3 Brain Rewiring Methods to Break Bad Habits

Is your constant procrastinating starting to affect your productivity? Does binge eating leave you feeling guilty and hating yourself? Perhaps your obsession with social media or playing video games is starting to affect your family relationships.

Whatever it is, a bad habit can become extremely debilitating – and over time, some habits can become serious addictions.

The Good news is that by rewiring your brain, you can regain control of your life and overcome your bad habits.

Rewiring the brain simply means training your brain's neurotransmitters to stop responding to triggers that cause negative behaviors. Behaviors become habits when neural pathways are created in your brain when you consistently respond to a certain trigger. However, these neural pathways are not permanent.

They can diminish and disappear altogether if replaced with new pathways.

The following three methods will explain how this can be done and will help  you start rewiring your brain.

1. Redirect your reward triggers with aerobics

When we satisfy our craving for pizza and ice cream, we feel good - at least for a while. Telling yourself that, "I have plenty of time to get it done later, you feel reassured and in control. Your brain is rewarding you for your binge eating and procrastination. It has learned that this behavior makes you feel good and therefore, is beneficial for you.

The brain rewards us by releasing dopamine, commonly known as the "feel-good" hormone. The best way to break a bad habit is to replace the negative behavior that releases dopamine with a positive one.

Several research studies have shown that aerobic exercise is one of the best triggers of dopamine release. Aerobic exercise floods your body with dopamine, giving you feelings of accomplishment and pleasure.

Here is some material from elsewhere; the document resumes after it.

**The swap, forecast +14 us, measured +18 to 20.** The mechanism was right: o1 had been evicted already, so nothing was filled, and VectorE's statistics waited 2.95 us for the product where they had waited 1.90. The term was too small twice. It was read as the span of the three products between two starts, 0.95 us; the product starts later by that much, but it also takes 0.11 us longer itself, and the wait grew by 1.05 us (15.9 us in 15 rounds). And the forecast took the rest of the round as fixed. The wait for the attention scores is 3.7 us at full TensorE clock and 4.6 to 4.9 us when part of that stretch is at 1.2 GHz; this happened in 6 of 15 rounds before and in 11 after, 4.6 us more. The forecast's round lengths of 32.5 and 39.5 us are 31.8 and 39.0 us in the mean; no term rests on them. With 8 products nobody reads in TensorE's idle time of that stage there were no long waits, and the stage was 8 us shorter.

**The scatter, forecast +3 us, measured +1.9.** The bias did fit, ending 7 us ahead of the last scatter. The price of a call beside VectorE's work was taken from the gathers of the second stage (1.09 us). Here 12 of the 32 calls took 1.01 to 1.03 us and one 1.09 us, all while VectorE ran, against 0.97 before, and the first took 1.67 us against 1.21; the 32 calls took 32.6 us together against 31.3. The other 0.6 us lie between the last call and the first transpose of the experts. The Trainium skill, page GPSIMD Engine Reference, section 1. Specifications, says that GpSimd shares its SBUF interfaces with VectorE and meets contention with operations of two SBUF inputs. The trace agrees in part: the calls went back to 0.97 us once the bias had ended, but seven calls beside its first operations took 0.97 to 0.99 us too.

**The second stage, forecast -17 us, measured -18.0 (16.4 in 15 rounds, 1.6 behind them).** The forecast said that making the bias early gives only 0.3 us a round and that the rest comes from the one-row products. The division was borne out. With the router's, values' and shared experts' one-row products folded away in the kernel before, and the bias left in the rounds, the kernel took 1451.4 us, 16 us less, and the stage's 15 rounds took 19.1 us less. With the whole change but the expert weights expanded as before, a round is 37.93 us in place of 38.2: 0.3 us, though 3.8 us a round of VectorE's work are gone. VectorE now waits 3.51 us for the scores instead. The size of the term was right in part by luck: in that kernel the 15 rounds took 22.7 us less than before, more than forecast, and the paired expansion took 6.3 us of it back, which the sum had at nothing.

With regular aerobic exercise, you can shift your brain's neural pathways so that you are rewarded for different behavior. This will make it easier to avoid negative habits and gradually overcome them altogether.

2. Schedule daily tasks

Believe it or not, scheduling your daily tasks can regulate the release of dopamine by the brain. The trick is to make a daily to-do list with short tasks that can be accomplished and crossed off (break up longer tasks into two or three smaller steps).

The secret is to continue crossing off accomplished tasks throughout the day. The sense of pleasure and reward you feel will make it so much easier to not smoke that cigarette or give in to a craving – because you already feel rewarded!

Over time, your brain will learn to associate the accomplished tasks with something that is good for you. Moreover, accomplishing scheduled tasks throughout the day will keep dopamine flowing through your body so that you are less likely to engage in bad habits. 

3. Structure your Lifestyle

The Ultradian Rhythm is a process by which our brain releases dopamine at regular times throughout the day. You can regulate this process simply by structuring activities like mealtimes, exercise times and bedtimes to create a consistent cycle of dopamine release.

Research suggests that a structured lifestyle can regulate the  release of dopamine at consistent times throughout the day, keeping you motivated to continue practicing healthier habits. By synchronizing healthy habits (regular, balanced meals and a healthy bedtime routine) with the release of dopamine, you are less likely to revisit old, negative habits.


ongoing research is beginning to confirm that the secret of overcoming bad habits lies in the feelings of pleasure they give us. Rewiring your brain to associate  pleasurable feelings with positive habits is the secret to success.
Start using these three powerful tools today and give them some time to work. Remember, old habits die hard – but die they will if you are committed and persistent!